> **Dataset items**
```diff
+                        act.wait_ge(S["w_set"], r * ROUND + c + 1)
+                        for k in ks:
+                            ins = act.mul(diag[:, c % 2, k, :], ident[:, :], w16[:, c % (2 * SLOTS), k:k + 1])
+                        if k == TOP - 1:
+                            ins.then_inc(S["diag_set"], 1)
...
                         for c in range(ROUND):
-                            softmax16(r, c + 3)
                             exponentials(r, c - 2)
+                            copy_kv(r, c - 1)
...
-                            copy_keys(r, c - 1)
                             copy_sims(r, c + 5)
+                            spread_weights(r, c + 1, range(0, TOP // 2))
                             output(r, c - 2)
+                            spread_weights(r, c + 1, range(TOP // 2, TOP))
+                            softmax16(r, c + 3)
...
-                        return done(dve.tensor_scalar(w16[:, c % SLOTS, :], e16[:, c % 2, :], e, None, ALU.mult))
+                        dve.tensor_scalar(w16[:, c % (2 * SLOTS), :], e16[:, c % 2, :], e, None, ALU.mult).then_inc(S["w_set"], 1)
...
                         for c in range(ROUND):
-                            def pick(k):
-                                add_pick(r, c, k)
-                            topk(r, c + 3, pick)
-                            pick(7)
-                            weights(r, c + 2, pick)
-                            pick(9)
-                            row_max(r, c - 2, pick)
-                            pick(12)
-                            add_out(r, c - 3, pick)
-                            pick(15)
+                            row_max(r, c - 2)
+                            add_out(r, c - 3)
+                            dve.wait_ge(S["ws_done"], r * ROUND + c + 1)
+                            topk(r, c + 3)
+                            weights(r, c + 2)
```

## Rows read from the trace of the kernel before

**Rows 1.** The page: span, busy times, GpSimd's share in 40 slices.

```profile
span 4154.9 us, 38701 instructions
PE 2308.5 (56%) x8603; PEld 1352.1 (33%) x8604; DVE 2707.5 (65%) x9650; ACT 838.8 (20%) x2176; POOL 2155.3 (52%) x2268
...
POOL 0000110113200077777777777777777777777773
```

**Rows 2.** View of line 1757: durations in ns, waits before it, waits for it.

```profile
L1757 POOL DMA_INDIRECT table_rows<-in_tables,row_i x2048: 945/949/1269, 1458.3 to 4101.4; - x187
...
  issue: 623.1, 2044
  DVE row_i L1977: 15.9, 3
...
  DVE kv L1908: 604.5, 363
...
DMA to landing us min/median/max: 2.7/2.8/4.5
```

> **TASK BRIEF**
The answer is the line with "waits for it." plus every line after it, printed exactly as they appear above.

> **ANSWER FOR THE TASK**
**Rows 2.** View of line 1757: durations in ns, waits before it, waits for it.

```profile
L1757 POOL DMA_INDIRECT table_rows<-in_tables,row_i x2048: 945/949/1269, 1458.3 to 4101.4; - x187
...
  issue: 623.1, 2044
  DVE row_i L1977: 15.9, 3
...
  DVE kv L1908: 604.5, 363
...
DMA to landing us min/median/max: 2.7/2.8/4.5
```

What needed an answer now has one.